The first was ethnology. Missionaries sailed to the benighted
heathen of the Americas and Asia bearing Bibles, buttoned boots and a
huge cargo of self-satisfaction. The boots didn’t fit the wide feet of
the unsaved, the Bible didn’t translate very well into languages made
for monkey-hunting and ayahuasca séances, and the self-satisfaction,
though faring better than the boots, took some knocks. The missionaries
realised that their congregation were not spiritual virgins, but
brought a long and deep history of wild epiphany and systematic
theology to the weekly handouts of bread and catechism. The
missionaries would have to study in order to convert.

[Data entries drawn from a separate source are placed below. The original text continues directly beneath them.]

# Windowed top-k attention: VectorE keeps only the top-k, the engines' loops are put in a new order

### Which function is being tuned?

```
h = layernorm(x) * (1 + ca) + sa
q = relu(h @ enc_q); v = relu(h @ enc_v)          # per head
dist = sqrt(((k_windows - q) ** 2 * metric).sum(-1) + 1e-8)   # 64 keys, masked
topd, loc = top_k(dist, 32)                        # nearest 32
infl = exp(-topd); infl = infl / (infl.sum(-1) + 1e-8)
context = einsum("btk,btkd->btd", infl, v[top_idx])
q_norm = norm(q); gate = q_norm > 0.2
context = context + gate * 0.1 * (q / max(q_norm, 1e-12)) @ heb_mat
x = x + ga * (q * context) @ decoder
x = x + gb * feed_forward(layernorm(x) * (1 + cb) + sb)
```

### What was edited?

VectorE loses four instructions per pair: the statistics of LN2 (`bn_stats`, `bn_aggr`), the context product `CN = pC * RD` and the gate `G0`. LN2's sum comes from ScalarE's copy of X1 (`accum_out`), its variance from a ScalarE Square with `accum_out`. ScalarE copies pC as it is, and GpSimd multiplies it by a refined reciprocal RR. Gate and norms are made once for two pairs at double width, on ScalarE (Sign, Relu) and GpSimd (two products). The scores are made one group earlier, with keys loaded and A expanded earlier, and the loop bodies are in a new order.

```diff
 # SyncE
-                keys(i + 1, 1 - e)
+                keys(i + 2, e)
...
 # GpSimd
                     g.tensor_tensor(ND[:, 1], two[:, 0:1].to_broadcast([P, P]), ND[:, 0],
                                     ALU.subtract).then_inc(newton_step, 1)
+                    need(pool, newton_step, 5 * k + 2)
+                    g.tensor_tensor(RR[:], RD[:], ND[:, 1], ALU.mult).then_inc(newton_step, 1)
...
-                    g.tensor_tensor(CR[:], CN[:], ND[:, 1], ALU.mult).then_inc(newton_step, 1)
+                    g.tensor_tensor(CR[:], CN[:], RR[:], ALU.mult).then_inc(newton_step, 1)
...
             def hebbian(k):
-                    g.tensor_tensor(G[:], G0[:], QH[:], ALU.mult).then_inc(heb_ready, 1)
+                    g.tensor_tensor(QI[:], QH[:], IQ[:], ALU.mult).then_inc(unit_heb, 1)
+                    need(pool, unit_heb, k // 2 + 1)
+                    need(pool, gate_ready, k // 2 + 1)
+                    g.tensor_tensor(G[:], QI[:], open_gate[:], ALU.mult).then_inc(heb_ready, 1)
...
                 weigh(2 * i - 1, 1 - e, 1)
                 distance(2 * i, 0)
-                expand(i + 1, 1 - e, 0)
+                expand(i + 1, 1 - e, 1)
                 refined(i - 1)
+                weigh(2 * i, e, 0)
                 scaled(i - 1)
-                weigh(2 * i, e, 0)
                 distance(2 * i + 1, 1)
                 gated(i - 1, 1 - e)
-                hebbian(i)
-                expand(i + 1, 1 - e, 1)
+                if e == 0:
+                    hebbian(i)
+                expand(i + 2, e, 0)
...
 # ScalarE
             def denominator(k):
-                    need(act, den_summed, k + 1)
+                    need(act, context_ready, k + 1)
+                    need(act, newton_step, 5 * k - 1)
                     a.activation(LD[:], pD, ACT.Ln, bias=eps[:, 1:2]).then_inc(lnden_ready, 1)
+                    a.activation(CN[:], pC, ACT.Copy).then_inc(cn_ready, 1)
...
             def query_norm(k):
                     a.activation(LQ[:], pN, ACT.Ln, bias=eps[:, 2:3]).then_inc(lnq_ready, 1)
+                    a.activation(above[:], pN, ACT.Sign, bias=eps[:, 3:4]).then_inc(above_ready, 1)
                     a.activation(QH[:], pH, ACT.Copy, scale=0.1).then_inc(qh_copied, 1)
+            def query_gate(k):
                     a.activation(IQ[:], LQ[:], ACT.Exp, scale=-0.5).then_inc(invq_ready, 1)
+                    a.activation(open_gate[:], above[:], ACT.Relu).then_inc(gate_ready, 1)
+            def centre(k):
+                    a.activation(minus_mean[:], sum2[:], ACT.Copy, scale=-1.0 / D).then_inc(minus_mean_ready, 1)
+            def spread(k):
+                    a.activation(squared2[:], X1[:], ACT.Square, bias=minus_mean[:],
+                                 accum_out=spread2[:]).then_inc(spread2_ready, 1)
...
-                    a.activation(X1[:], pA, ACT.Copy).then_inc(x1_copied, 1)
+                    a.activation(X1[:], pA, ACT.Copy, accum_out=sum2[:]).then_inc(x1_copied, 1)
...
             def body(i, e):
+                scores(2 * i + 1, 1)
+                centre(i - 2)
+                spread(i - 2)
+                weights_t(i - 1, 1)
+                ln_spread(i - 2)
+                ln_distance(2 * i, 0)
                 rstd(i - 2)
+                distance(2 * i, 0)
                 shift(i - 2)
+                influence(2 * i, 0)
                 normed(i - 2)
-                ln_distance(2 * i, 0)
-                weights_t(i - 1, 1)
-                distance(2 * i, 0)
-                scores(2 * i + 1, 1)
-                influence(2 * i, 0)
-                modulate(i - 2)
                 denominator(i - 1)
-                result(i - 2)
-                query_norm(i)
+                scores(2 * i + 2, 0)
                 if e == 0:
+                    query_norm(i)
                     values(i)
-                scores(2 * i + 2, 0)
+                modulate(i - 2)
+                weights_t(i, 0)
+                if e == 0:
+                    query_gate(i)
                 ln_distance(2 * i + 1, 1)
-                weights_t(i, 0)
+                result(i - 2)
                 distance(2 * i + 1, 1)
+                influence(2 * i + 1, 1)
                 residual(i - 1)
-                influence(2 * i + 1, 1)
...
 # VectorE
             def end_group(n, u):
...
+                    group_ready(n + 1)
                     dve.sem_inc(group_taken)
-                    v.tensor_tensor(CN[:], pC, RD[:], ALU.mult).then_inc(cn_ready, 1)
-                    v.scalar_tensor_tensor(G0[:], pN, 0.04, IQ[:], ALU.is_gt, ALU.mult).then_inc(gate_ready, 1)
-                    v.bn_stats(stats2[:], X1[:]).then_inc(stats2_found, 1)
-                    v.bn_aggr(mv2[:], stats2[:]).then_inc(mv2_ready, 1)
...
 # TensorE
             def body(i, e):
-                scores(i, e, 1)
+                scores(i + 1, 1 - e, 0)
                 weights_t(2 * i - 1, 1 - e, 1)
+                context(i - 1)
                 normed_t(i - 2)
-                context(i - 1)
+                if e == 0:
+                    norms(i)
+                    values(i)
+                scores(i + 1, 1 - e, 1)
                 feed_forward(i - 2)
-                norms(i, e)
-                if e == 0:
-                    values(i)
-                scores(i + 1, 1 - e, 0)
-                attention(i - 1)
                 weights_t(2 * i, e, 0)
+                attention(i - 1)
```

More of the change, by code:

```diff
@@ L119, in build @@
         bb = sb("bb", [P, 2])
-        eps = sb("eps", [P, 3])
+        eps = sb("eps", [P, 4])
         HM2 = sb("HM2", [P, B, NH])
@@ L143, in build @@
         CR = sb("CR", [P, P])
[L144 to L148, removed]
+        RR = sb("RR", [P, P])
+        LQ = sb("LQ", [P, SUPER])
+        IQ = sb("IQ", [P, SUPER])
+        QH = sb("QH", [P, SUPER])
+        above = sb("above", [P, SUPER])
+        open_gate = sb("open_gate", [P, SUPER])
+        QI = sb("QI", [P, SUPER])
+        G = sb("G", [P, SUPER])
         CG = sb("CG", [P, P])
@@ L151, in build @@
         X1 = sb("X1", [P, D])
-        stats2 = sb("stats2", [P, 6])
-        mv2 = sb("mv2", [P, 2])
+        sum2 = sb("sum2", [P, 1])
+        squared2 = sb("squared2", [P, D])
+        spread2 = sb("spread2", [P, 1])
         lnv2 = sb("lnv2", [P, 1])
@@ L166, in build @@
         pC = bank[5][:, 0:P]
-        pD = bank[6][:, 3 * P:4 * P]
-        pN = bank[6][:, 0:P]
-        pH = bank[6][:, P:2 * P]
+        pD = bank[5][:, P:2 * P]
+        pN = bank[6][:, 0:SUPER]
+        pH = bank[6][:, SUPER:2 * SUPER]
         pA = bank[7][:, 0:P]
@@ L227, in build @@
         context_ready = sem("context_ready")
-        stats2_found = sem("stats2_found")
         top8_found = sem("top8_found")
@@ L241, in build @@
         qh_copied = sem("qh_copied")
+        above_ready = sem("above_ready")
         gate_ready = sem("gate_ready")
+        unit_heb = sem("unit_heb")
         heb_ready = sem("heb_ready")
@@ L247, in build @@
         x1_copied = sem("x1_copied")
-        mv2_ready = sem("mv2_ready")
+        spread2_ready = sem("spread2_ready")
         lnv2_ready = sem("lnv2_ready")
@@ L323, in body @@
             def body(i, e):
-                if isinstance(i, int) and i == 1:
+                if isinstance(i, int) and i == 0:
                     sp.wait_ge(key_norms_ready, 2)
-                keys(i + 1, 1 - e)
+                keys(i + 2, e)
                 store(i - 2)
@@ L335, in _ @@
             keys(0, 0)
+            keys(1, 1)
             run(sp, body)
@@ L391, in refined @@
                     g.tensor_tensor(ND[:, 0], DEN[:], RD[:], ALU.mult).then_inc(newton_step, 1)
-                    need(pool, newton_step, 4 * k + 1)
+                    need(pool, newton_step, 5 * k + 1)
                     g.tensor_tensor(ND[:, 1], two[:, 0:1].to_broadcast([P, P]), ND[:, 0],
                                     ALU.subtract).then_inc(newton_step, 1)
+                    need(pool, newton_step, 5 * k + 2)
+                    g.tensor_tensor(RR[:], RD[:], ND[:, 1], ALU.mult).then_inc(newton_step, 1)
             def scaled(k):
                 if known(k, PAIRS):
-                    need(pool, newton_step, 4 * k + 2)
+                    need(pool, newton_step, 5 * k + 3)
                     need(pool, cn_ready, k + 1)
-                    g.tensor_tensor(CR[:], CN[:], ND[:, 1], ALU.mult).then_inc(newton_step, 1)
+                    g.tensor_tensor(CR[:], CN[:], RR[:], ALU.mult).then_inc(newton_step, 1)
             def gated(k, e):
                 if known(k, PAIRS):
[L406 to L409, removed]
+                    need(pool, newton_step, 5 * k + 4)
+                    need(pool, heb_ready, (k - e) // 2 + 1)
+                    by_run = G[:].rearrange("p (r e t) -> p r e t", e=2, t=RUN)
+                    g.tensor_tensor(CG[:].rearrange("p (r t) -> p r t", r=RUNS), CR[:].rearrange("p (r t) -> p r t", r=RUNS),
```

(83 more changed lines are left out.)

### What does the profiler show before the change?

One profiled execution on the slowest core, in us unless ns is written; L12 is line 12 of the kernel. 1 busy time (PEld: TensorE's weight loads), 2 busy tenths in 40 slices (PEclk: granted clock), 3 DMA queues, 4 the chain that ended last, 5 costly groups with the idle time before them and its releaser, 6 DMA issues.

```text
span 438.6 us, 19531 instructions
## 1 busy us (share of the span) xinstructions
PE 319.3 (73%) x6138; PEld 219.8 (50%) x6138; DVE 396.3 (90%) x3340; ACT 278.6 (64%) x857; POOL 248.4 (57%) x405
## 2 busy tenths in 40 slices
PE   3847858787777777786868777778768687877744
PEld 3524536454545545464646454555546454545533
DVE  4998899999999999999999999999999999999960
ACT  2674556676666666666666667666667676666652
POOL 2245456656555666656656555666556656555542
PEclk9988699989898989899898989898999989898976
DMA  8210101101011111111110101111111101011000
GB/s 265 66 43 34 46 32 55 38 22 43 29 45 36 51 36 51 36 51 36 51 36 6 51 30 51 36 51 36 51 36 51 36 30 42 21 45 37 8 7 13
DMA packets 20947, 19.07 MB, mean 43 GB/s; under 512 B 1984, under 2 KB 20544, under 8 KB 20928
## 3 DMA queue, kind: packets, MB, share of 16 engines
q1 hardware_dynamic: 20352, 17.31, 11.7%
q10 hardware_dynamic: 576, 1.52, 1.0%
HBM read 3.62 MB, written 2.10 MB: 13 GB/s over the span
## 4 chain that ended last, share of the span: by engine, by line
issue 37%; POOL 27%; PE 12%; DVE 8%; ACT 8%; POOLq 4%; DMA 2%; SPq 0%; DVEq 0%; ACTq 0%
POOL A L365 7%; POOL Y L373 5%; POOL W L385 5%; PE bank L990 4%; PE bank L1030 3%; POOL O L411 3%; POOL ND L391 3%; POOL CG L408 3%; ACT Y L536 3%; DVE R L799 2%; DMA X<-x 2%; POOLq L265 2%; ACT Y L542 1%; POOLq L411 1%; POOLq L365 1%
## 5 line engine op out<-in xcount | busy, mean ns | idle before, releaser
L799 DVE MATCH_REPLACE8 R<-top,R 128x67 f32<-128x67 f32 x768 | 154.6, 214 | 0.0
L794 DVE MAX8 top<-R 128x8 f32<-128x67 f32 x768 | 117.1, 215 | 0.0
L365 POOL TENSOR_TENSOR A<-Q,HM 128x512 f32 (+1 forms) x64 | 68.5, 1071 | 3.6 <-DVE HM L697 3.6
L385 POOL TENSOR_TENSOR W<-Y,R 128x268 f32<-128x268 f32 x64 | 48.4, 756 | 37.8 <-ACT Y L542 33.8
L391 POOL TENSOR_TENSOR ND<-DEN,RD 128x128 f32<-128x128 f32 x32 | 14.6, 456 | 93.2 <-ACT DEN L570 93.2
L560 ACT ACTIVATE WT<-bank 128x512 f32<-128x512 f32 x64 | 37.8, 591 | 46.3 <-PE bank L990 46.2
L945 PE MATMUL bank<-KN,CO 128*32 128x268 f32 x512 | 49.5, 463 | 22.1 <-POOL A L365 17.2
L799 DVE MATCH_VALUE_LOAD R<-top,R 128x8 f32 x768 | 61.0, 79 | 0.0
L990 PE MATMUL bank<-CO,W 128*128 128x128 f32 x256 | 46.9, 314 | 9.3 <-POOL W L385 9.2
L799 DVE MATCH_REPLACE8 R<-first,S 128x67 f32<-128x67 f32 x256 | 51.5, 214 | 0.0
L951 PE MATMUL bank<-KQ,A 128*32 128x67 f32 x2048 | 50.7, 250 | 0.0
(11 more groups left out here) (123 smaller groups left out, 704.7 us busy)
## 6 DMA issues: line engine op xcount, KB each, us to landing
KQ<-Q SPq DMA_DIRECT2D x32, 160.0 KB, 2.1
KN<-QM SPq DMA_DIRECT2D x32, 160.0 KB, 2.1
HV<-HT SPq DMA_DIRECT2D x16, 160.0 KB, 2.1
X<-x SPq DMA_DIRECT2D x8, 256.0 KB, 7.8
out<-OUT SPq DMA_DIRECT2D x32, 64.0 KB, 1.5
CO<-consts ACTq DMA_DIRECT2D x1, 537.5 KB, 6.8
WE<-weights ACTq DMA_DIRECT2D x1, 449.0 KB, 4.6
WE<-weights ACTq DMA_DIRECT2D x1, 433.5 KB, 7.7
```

The second was the intellectual cosmopolitanism that came with the Renaissance. If you were sitting in Florence reading The Bacchæ,
it was hard to maintain the delusion that the Pope was the first person
to show any interest in God. And it might even cause you to wonder if
there was a connection between eating the body of Dionysus on an Attic
mountain and eating the body of Jesus in the Basilica di Santa Maria.
The third was the Reformation. If you are going to react
tumultuously against something, you need to know something about the
thing you are rejecting, if only to ensure that your insults are
accurate and hurtful.
These three roots entwine and sprout others (for example, the now
self-sustaining interest in the neurobiology of religion). Stroumsa
maps their relationship with elegance, insight and a splendid
intolerance of cant. This is a major new landmark in the intellectual
landscape. It will help us to keep our bearings as we navigate around
our own feelings towards religion and religions.